From this, UOB would remain the ‘worst’ of the three. ‘Worst’ because, while it is the lowest of the three banks, 12.8% is still a healthy figure that is substantially above the minimal CET-1 of 6.5% for a domestically systemically significant bank (D-SIBs).

5) The deal will not be completed anytime soon

The acquisition will be subject to regulatory approvals in each country as well as in Singapore. The completion date is expected to be between mid-2022 and early 2024, depending on the progress of the regulatory approval procedure.

As a result, the impact of this acquisition would not be felt as early on the financial statement (though the share price has already increased).

Future looks bright for UOB

If you look at the portfolio makeup of the three banks, UOB is the most active in Southeast Asia. With Southeast Asia’s rising affluence, UOB may be able to benefit from this tailwind in the coming years.

UOB’s Valuation

Source: TradingView

Banks share prices have risen significantly in recent weeks as a result of the inflation news discussed in the previous article.

Even so, UOB’s share price still has room to climb before reaching its P/B historical high of 1.41. (The current P/B is 1.27.)

In addition to that, I believe the upcoming Q4 earnings will give the local bank a final push. That said, UOB’s margin of safety has already been significantly diminished following the run-up, so new investors do take note of that.

Thoughts

UOB is probably the best candidate for this acquisition among the three local banks in Singapore, given its weightage in the ASEAN economy. It has consistently emphasized its ambition to expand its SEA market, which is unquestionably a fantastic opportunity for it to accelerate its growth.

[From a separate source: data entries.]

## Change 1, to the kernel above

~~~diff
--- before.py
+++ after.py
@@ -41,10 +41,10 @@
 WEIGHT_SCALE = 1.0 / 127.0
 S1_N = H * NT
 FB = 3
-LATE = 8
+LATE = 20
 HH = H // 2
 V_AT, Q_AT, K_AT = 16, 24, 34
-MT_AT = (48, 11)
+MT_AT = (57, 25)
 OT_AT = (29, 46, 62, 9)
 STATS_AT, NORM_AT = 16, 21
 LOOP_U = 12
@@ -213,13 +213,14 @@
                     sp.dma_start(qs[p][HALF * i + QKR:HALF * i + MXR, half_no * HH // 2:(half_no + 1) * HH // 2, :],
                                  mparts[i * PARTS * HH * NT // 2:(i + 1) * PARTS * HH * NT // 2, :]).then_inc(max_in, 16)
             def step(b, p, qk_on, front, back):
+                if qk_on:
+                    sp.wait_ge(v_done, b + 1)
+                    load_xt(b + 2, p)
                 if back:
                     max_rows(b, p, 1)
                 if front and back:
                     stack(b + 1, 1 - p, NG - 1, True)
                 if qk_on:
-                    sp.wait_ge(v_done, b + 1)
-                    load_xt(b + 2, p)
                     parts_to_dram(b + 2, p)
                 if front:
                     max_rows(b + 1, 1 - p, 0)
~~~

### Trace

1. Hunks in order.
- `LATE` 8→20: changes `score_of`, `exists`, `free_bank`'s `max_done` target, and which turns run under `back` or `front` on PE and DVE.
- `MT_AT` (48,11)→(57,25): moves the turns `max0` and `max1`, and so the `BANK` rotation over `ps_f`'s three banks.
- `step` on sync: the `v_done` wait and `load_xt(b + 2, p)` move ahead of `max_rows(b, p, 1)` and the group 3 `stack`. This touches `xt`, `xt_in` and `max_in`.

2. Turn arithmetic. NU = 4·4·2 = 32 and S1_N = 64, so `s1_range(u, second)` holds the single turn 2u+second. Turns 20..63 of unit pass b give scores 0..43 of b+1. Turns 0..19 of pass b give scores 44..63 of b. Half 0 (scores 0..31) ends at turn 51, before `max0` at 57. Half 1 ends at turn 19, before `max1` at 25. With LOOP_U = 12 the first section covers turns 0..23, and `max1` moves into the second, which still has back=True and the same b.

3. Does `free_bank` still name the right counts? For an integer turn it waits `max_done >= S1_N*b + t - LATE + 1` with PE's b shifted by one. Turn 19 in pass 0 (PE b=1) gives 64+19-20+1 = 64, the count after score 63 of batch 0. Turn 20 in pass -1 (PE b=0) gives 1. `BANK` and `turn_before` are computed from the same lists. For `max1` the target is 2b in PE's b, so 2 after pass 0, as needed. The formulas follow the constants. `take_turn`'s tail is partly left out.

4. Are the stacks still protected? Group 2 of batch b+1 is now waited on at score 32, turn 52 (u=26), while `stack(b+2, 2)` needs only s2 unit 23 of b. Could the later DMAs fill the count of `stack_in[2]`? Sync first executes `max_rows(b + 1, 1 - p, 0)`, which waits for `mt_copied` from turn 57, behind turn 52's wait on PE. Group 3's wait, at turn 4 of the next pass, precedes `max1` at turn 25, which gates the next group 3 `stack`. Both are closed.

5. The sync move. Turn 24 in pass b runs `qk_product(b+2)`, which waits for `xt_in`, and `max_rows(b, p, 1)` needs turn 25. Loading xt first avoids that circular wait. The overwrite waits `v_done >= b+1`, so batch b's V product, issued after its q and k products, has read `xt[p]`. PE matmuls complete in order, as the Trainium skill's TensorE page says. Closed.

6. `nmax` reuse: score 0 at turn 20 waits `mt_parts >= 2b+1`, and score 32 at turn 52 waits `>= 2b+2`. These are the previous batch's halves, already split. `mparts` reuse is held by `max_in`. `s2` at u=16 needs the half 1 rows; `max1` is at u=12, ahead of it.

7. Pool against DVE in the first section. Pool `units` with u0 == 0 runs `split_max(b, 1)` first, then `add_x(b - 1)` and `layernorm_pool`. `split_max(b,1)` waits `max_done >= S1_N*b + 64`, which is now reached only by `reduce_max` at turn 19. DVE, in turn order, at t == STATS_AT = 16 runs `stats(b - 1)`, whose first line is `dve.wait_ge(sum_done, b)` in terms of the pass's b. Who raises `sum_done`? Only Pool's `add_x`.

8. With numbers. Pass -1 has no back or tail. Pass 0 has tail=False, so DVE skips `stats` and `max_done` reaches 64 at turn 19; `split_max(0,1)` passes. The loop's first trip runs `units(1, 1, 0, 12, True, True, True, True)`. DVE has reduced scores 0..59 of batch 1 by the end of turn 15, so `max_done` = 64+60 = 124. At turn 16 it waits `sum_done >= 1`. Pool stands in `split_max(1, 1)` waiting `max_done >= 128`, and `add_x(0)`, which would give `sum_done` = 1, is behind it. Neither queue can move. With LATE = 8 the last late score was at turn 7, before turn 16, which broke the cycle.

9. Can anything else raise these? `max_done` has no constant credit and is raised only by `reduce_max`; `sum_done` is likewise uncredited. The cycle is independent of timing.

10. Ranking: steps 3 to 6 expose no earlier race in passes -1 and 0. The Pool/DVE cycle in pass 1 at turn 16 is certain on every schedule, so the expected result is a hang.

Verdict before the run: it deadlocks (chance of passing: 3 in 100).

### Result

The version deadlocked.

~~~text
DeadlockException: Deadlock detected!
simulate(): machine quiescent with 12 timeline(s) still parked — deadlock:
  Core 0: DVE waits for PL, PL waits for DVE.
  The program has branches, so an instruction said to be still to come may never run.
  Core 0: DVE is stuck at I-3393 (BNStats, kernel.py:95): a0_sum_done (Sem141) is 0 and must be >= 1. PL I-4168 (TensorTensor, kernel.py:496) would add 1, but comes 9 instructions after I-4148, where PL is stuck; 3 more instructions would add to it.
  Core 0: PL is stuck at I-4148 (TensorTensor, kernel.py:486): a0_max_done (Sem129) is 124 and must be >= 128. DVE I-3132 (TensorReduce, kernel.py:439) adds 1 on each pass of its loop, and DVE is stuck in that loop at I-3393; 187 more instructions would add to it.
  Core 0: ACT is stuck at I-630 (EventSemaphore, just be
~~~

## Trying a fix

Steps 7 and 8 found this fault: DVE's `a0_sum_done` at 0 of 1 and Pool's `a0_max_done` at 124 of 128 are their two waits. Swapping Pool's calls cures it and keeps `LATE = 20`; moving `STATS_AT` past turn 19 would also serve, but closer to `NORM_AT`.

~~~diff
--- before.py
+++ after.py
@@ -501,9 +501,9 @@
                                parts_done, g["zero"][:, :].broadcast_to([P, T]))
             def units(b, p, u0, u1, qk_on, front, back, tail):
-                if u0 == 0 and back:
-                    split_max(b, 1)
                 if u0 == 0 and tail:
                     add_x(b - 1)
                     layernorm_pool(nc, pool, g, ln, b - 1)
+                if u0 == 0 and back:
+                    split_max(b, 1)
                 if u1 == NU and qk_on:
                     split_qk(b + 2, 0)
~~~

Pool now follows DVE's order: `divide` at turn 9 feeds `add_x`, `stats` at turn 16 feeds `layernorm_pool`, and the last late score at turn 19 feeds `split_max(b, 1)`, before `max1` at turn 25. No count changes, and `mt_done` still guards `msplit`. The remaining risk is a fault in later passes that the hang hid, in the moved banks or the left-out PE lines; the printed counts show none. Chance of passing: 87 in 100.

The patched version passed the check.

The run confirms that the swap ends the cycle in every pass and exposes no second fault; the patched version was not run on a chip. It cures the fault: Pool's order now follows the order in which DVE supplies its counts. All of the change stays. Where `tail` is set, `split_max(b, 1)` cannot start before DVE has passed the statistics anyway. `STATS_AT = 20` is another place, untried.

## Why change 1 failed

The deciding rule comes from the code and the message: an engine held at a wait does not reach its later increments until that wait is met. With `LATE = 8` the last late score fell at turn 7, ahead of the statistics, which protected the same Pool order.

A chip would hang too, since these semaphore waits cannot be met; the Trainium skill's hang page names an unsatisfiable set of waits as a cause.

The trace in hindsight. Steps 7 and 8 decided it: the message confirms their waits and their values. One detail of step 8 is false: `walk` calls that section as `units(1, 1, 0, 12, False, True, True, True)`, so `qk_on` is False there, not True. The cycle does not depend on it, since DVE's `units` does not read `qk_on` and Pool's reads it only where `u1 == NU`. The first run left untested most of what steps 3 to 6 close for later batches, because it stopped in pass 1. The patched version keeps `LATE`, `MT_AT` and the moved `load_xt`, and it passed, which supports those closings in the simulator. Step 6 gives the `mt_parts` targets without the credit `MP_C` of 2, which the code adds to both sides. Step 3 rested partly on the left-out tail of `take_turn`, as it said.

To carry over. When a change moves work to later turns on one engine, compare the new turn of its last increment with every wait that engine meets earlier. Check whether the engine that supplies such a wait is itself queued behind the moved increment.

From the announcement, Citigroup’s business will be purchased at 1.2x P/B. Compared to UOB’s current P/B of 1.27, I believe this transaction is acceptable. Not too pricey, but also not that affordable, given the slightly riskier nature of Citi’s operations.

However, it is also worth noting that this transaction won’t be completed until roughly 2024. Bank valuations are now high due to an inflationary climate that may or may not endure until 2024. If inflation remains high, then the Citigroup business is reasonably priced. However, if this inflationary environment doesn’t last, UOB may potentially be buying Citigroup business at a high.